Give the data again exactly, stopping after the "- longer chunks: First" line.
RECORDS FOR THE EXERCISE START
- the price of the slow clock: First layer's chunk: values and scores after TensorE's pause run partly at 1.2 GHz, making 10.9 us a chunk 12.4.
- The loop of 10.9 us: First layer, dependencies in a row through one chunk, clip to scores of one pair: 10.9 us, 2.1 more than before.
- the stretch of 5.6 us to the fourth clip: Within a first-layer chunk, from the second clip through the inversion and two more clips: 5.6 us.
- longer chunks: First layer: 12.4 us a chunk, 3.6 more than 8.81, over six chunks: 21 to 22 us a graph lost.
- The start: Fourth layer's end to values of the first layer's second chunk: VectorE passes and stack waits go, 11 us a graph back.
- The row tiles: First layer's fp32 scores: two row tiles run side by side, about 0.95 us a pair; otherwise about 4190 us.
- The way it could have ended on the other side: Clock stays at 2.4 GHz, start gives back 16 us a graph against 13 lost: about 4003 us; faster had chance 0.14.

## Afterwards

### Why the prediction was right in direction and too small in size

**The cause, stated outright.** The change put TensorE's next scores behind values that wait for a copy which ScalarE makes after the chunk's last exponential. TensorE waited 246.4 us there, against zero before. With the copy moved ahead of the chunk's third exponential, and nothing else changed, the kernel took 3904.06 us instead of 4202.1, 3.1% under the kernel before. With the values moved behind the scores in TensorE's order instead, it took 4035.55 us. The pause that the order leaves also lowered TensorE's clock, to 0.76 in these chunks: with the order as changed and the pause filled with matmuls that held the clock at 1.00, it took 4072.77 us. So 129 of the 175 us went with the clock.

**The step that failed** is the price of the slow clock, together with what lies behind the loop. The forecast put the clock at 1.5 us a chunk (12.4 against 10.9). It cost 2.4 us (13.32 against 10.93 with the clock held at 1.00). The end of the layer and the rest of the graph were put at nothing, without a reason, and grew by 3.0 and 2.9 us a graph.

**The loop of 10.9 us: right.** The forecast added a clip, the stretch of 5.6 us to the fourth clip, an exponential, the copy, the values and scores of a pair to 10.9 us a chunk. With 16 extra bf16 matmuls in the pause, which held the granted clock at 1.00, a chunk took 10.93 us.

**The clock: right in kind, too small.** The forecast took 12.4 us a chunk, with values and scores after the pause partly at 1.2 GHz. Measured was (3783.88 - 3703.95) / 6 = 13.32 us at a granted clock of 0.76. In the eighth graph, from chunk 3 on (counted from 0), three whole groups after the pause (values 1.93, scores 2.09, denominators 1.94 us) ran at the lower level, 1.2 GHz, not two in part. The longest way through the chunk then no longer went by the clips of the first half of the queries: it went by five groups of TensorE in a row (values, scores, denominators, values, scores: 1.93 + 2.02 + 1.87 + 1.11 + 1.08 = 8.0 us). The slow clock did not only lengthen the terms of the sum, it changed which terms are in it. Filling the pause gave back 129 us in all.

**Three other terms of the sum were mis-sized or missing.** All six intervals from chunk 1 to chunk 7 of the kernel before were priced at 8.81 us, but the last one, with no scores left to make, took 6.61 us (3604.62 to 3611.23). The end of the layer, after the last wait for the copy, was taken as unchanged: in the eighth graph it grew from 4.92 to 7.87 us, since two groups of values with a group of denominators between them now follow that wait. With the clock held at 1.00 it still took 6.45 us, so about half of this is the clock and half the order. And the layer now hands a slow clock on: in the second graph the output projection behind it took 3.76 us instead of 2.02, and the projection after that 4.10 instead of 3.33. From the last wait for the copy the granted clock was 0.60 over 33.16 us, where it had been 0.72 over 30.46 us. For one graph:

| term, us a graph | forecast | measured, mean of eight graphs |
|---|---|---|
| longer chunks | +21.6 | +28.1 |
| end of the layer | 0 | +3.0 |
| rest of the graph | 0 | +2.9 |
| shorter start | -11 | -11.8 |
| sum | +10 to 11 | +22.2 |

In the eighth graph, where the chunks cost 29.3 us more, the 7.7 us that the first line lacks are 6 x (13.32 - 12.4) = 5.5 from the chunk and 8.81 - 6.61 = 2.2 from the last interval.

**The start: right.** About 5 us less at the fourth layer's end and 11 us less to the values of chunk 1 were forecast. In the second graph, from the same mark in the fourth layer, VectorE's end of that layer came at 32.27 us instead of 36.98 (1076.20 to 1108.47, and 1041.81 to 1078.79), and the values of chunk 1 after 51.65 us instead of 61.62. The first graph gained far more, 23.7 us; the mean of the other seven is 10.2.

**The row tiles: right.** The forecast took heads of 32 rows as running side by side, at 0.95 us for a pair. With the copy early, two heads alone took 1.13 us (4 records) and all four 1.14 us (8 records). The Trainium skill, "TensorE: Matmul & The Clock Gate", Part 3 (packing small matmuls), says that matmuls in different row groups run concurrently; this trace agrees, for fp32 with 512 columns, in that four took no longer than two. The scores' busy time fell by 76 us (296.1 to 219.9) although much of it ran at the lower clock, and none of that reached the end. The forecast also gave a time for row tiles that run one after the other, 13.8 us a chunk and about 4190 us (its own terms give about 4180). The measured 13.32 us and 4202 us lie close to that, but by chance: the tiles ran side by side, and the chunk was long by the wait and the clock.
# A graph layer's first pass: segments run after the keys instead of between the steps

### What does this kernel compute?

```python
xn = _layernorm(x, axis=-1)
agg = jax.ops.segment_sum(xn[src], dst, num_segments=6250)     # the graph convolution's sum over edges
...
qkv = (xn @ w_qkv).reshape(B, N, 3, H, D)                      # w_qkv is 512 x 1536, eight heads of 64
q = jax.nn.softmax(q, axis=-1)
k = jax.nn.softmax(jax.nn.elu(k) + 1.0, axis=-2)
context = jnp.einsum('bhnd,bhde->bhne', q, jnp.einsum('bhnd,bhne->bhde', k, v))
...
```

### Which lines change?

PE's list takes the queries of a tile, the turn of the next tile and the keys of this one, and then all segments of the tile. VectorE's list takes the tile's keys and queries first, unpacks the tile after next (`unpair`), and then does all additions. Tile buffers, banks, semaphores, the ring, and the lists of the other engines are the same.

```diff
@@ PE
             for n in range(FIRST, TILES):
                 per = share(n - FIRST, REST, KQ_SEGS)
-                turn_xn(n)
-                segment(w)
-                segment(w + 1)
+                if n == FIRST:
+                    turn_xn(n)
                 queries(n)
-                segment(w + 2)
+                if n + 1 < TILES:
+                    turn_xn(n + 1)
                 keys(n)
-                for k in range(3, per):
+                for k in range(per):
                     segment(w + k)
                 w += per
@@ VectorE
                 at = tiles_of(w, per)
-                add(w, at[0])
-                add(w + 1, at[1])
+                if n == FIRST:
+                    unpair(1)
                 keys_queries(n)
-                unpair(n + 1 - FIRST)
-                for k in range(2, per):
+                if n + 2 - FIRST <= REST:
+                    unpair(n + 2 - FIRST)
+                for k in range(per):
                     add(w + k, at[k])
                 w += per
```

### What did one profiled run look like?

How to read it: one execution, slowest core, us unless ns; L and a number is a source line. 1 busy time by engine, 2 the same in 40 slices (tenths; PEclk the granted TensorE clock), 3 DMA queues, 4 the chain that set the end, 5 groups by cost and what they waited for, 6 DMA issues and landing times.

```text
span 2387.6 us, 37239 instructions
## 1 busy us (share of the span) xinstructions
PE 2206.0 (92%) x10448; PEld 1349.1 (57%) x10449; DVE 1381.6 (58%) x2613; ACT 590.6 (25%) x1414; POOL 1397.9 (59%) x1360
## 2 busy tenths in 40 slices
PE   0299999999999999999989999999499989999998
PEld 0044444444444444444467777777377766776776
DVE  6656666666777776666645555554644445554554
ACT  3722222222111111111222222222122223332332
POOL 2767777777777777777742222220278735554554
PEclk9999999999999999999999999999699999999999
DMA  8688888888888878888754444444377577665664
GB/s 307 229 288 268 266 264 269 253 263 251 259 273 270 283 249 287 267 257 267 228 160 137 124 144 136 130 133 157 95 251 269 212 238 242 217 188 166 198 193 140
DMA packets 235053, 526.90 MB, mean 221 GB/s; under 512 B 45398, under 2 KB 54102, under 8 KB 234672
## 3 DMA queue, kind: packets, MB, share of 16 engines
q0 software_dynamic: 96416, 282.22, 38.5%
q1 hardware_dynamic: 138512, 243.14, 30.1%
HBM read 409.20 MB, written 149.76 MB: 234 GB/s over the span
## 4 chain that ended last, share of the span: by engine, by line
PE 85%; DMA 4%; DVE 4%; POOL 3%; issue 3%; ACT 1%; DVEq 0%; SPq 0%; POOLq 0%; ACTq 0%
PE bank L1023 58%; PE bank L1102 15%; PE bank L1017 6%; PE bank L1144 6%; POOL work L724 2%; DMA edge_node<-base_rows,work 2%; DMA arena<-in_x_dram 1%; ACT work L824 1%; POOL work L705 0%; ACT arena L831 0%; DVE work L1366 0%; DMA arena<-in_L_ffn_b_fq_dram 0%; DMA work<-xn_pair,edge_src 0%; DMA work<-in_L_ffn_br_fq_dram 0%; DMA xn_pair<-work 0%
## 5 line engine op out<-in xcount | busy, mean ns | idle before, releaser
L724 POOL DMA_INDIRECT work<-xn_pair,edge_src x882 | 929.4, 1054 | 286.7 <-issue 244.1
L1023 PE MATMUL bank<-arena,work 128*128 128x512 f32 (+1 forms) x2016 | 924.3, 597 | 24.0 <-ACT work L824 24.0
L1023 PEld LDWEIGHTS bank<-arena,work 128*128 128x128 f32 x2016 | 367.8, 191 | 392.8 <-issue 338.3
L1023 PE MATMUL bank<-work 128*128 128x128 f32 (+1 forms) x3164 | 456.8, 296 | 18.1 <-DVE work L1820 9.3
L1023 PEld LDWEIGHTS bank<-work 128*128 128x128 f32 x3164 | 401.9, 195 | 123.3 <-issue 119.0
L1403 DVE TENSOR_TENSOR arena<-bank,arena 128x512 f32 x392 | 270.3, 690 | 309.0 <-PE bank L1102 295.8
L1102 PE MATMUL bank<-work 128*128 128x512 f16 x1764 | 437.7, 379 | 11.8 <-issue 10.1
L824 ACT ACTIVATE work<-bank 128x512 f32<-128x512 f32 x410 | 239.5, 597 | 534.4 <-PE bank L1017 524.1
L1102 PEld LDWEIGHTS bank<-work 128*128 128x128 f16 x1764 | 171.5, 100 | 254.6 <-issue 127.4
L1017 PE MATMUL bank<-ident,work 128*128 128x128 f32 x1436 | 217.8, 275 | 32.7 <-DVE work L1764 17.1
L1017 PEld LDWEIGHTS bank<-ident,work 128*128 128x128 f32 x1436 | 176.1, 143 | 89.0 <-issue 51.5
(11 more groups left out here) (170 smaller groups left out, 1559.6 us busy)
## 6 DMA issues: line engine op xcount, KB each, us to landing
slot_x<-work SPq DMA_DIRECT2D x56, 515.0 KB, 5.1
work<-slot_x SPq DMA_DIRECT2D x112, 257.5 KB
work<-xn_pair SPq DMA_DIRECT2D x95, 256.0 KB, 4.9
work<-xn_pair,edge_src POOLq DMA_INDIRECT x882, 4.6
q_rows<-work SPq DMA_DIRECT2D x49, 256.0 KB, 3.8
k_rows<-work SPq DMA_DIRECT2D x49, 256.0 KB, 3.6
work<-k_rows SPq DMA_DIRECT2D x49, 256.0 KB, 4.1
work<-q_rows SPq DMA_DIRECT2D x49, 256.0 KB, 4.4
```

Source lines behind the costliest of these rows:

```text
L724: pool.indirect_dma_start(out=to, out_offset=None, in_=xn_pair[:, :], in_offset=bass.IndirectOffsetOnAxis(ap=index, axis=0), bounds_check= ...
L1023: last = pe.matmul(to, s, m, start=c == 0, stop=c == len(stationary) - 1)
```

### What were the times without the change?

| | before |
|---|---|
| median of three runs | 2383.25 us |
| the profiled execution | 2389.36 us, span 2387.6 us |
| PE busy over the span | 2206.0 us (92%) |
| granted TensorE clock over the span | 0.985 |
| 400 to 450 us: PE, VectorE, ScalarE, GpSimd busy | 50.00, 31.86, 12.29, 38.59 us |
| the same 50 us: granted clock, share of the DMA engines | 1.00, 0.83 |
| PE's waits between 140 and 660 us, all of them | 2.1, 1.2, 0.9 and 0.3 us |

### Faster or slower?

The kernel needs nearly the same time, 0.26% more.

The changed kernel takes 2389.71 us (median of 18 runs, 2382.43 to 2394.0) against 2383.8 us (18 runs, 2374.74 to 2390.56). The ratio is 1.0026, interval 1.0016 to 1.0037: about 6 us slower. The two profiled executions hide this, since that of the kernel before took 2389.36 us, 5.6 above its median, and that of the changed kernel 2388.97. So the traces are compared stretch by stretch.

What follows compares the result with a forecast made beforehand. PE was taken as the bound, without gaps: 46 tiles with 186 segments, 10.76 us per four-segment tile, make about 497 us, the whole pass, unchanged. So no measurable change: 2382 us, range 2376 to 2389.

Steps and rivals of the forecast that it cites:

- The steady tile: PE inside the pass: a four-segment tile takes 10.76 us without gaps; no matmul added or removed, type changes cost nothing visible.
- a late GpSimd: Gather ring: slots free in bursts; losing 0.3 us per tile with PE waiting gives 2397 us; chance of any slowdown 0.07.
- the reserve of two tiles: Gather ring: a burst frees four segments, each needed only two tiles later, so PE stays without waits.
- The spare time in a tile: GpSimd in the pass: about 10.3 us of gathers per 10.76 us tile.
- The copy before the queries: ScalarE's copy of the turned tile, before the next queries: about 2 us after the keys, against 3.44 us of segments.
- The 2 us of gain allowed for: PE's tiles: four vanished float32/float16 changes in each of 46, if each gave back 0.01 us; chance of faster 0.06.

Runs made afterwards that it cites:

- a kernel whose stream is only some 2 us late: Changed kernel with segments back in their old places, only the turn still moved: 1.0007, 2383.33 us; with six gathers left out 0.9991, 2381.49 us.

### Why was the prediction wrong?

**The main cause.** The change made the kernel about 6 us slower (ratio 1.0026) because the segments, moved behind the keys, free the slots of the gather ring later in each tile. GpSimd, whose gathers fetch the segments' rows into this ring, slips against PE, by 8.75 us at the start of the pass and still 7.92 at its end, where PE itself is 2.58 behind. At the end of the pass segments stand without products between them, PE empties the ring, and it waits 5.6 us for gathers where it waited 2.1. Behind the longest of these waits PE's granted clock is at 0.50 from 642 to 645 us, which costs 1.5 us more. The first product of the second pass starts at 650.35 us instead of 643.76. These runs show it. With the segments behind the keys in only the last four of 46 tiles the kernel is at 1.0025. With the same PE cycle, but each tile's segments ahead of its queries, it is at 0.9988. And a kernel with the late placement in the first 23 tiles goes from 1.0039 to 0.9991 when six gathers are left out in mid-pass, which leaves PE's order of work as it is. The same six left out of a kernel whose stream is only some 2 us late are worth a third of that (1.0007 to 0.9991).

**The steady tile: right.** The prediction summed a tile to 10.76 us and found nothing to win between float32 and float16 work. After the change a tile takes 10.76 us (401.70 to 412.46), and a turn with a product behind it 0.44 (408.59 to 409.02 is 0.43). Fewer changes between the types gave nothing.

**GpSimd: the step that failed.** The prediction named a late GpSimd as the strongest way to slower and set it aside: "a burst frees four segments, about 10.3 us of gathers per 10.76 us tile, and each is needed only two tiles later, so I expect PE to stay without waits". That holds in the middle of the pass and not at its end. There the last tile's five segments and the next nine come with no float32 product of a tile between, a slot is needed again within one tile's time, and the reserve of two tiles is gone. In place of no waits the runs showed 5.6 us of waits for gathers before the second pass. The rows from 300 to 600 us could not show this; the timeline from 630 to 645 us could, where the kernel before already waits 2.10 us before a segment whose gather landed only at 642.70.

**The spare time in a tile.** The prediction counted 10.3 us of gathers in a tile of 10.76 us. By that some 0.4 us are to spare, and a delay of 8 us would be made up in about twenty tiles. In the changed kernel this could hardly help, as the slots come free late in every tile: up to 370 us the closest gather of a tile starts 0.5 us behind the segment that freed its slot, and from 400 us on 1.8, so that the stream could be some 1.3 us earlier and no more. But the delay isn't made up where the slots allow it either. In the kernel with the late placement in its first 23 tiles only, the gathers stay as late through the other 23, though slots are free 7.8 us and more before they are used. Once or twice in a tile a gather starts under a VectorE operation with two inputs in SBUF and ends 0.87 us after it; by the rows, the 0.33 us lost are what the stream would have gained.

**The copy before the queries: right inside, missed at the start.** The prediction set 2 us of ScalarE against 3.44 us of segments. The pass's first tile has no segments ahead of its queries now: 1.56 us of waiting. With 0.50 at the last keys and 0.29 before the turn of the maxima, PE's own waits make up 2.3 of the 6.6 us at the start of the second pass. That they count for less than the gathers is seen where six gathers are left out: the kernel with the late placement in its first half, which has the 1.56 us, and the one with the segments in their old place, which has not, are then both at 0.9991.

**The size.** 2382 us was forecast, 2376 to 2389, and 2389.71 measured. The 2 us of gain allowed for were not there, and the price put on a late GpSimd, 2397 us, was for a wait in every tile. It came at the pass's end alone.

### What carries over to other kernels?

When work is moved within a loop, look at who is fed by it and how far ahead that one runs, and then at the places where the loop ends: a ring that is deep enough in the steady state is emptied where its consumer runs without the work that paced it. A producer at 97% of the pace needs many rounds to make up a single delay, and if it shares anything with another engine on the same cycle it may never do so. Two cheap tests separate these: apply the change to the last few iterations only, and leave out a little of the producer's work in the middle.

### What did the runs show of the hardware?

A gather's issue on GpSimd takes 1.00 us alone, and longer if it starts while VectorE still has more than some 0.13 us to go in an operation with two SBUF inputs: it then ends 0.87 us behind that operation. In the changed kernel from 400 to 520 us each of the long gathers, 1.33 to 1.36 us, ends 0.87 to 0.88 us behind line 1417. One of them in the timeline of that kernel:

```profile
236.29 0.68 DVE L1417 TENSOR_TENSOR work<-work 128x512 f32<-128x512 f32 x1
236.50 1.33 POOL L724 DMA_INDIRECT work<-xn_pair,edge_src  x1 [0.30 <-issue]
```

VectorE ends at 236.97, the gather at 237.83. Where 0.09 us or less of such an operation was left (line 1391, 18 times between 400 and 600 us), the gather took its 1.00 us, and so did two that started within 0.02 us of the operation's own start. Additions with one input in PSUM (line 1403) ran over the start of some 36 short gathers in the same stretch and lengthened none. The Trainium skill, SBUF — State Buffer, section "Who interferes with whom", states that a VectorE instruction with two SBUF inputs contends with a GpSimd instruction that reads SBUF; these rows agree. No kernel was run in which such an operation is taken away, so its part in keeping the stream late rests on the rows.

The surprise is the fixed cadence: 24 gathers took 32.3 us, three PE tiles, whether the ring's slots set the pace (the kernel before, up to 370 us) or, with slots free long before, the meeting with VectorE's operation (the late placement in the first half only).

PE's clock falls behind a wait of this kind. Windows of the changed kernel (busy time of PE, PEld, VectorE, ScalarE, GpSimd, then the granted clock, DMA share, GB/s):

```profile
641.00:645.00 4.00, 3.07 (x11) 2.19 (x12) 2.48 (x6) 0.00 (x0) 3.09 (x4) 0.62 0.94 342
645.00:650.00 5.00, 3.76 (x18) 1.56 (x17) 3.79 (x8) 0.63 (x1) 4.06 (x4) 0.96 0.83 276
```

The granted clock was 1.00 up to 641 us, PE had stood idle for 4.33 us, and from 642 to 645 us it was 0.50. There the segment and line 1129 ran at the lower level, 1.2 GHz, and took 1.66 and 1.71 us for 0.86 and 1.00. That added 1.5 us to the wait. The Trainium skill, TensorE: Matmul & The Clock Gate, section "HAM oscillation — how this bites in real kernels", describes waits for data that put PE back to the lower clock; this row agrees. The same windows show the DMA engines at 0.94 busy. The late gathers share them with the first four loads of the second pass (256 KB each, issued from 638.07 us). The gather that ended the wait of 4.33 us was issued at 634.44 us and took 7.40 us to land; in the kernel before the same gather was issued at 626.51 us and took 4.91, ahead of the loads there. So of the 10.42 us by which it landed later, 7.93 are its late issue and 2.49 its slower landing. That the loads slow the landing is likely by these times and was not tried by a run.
RECORDS FOR THE EXERCISE END
#### ANSWER SPACE
- the price of the slow clock: First layer's chunk: values and scores after TensorE's pause run partly at 1.2 GHz, making 10.9 us a chunk 12.4.
- The loop of 10.9 us: First layer, dependencies in a row through one chunk, clip to scores of one pair: 10.9 us, 2.1 more than before.
- the stretch of 5.6 us to the fourth clip: Within a first-layer chunk, from the second clip through the inversion and two more clips: 5.6 us.
- longer chunks: First layer: 12.4 us a chunk, 3.6 more than 8.81, over six chunks: 21 to 22 us a graph lost.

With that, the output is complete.